▶ [What to do]:
Lines below that include the word "loop" should each be copied.

Records for this exercise Start Marker

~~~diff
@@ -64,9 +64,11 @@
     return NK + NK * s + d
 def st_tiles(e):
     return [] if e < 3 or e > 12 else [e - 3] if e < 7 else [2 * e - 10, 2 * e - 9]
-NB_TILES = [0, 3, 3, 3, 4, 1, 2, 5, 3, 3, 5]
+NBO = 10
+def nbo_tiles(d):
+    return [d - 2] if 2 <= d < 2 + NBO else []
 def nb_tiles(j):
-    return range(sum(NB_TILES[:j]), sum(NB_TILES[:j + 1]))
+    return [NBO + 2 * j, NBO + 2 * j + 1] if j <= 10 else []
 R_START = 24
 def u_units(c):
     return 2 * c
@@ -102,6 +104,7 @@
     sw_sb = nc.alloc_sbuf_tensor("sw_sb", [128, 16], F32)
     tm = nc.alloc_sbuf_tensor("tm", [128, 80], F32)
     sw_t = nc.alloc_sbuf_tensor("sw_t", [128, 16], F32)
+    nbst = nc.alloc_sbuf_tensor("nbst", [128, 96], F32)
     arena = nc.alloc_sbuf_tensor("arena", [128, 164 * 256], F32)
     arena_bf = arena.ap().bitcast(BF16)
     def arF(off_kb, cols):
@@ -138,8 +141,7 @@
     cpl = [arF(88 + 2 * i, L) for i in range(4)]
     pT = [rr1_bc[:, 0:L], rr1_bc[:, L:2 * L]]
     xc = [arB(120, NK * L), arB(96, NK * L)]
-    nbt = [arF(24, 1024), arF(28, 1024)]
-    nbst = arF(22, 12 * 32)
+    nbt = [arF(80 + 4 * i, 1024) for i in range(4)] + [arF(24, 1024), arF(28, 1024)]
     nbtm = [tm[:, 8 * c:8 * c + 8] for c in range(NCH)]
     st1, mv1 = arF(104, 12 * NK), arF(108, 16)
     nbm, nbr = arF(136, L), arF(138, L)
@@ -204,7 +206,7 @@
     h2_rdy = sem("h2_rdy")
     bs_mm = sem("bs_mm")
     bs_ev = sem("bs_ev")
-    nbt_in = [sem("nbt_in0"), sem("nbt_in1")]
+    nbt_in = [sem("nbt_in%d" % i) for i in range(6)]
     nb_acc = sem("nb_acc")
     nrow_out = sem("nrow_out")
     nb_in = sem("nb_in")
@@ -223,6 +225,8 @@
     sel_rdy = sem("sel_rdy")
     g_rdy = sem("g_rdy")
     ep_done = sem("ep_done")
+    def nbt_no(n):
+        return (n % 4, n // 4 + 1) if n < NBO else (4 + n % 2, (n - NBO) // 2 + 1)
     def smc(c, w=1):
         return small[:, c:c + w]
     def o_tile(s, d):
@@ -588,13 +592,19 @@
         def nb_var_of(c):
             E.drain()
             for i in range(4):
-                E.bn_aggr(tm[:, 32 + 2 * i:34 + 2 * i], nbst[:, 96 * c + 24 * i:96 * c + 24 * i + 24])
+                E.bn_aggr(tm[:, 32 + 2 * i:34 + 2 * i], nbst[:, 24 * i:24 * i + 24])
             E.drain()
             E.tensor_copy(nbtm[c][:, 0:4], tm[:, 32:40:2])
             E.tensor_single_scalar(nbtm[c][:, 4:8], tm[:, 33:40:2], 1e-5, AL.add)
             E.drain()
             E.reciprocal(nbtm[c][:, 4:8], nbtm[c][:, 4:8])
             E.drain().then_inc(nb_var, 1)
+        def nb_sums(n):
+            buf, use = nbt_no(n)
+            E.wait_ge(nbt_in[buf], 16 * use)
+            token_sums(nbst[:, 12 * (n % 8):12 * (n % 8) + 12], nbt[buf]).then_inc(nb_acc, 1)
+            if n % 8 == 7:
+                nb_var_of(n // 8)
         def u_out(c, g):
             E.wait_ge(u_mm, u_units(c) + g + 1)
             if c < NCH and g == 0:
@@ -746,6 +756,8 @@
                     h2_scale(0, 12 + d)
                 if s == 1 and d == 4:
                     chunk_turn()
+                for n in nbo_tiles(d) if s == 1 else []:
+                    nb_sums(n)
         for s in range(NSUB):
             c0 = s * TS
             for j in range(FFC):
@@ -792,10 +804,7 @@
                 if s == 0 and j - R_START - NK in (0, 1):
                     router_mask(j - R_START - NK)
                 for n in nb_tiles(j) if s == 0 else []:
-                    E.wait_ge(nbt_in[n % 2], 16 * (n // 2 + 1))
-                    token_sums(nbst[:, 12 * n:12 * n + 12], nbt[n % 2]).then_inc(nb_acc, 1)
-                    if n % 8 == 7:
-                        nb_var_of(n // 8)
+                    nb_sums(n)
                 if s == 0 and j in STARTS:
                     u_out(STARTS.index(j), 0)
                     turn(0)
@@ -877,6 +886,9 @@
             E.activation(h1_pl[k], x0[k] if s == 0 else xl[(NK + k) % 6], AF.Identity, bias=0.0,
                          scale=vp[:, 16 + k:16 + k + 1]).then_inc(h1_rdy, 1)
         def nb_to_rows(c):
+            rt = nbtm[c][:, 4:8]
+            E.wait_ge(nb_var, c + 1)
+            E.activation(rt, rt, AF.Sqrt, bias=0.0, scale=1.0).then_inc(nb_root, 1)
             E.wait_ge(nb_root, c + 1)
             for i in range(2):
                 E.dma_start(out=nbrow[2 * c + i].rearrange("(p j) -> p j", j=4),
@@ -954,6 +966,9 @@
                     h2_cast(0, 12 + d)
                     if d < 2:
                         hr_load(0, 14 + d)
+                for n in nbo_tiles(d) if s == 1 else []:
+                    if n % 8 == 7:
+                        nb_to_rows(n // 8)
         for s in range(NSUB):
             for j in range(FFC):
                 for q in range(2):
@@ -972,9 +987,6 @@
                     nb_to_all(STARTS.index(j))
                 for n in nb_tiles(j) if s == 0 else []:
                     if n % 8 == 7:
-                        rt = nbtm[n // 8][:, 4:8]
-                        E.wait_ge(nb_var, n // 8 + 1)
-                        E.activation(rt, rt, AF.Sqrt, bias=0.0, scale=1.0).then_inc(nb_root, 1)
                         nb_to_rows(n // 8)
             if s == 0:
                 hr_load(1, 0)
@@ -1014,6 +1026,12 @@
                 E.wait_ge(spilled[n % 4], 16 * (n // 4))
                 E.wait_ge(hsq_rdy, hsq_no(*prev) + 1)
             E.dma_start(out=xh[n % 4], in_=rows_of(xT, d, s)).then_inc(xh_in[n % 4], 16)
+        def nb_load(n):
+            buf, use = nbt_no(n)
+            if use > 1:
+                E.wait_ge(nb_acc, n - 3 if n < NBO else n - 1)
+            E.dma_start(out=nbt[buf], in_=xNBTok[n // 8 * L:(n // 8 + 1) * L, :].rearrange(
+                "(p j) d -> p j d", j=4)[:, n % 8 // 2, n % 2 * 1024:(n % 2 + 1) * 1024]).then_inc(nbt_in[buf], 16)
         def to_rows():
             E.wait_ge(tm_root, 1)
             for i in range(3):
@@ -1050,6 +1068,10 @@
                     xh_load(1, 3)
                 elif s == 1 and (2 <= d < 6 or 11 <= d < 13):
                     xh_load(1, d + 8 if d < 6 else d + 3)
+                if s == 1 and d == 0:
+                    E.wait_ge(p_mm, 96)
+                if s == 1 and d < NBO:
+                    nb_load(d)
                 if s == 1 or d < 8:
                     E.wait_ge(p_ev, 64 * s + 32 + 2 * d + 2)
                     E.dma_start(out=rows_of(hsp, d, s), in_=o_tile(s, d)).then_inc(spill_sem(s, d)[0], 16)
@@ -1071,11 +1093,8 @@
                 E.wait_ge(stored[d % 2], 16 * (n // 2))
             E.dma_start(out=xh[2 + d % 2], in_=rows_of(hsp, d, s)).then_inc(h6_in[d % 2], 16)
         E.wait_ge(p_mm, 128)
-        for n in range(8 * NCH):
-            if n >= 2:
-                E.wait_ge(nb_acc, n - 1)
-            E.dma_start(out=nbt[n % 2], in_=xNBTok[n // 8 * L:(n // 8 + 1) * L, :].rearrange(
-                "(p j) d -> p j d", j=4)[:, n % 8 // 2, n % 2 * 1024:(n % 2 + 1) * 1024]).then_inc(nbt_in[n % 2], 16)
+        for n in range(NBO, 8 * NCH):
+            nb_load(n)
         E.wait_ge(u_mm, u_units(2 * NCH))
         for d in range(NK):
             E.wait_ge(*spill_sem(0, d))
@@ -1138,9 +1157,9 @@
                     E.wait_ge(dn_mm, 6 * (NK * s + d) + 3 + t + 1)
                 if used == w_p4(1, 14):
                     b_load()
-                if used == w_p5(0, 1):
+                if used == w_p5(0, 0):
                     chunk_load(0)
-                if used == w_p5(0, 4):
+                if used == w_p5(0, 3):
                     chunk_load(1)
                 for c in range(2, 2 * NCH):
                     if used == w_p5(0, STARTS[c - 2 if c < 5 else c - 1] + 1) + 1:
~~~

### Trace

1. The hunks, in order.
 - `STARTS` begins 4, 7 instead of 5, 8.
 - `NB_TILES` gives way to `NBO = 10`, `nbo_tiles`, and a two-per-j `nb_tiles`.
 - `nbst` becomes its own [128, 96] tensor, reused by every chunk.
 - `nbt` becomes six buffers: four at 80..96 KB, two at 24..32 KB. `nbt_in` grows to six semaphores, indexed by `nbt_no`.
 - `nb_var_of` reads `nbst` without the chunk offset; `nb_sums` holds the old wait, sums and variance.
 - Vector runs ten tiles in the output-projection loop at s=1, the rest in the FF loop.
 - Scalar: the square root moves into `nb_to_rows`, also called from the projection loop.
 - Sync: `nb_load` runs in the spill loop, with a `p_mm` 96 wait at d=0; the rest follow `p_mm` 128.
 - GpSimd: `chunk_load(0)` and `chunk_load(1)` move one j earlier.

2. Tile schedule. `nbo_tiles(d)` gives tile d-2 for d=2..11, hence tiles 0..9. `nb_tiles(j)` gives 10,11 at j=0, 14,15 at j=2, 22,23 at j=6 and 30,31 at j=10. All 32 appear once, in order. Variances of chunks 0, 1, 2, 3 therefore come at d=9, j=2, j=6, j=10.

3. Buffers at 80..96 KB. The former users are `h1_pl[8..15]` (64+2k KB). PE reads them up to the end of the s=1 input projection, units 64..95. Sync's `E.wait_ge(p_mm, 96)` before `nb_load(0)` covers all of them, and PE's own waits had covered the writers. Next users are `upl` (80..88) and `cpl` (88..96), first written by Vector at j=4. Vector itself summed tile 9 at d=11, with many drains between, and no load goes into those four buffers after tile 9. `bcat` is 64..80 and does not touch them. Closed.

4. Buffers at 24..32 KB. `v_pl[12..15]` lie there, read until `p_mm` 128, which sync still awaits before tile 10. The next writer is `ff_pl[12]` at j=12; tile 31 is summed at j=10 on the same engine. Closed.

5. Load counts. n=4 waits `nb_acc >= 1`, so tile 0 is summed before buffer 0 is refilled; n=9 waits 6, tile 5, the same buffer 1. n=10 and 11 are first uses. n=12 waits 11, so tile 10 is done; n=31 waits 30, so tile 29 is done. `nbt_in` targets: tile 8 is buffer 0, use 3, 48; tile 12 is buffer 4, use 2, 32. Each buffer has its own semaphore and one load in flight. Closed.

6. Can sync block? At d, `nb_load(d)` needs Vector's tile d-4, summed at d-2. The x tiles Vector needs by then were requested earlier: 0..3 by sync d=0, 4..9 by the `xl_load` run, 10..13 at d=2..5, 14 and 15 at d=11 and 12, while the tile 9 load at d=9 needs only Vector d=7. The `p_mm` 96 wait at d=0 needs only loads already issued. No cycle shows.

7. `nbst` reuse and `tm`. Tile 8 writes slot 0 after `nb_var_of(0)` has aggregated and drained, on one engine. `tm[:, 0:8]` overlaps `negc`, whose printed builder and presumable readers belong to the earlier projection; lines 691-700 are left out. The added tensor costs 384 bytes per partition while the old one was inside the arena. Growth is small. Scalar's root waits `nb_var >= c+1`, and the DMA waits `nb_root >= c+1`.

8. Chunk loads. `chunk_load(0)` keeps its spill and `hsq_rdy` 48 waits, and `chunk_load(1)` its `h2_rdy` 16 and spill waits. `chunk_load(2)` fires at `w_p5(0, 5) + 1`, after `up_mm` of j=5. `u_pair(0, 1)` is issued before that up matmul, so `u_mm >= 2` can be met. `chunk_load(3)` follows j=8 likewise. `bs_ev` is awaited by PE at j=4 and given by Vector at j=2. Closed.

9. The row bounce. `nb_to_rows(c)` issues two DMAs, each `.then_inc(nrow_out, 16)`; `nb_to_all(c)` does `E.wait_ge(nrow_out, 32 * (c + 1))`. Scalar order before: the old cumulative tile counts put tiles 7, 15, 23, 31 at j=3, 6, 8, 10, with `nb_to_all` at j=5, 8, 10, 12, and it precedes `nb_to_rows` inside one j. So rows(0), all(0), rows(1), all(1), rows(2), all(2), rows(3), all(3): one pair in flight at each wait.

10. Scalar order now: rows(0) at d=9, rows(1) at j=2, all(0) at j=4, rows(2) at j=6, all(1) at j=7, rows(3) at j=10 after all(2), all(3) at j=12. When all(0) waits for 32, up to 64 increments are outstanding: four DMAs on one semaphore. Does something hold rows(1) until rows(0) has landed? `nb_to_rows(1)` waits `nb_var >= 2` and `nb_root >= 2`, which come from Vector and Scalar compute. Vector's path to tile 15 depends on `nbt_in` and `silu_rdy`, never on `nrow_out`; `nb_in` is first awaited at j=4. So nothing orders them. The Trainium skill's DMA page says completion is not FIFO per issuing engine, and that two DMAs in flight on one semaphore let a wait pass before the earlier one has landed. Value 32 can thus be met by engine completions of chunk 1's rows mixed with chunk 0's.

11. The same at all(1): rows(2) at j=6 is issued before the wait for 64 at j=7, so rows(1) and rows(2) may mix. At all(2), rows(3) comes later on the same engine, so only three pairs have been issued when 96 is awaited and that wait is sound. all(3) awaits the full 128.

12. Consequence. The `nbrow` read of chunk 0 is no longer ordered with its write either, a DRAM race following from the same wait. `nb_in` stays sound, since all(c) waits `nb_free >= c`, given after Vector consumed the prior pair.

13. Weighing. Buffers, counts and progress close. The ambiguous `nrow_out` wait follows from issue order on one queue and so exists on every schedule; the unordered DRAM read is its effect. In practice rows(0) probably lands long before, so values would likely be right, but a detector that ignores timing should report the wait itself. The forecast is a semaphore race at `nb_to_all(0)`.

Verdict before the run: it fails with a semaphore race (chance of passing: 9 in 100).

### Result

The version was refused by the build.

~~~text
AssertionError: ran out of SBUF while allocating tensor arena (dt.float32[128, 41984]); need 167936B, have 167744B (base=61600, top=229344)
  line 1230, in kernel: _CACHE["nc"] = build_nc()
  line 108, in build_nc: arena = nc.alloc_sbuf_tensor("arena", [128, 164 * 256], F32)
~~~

Records for this exercise End Marker

▶ [Task answer]:
 - Vector runs ten tiles in the output-projection loop at s=1, the rest in the FF loop.
 - Scalar: the square root moves into `nb_to_rows`, also called from the projection loop.
 - Sync: `nb_load` runs in the spill loop, with a `p_mm` 96 wait at d=0; the rest follow `p_mm` 128.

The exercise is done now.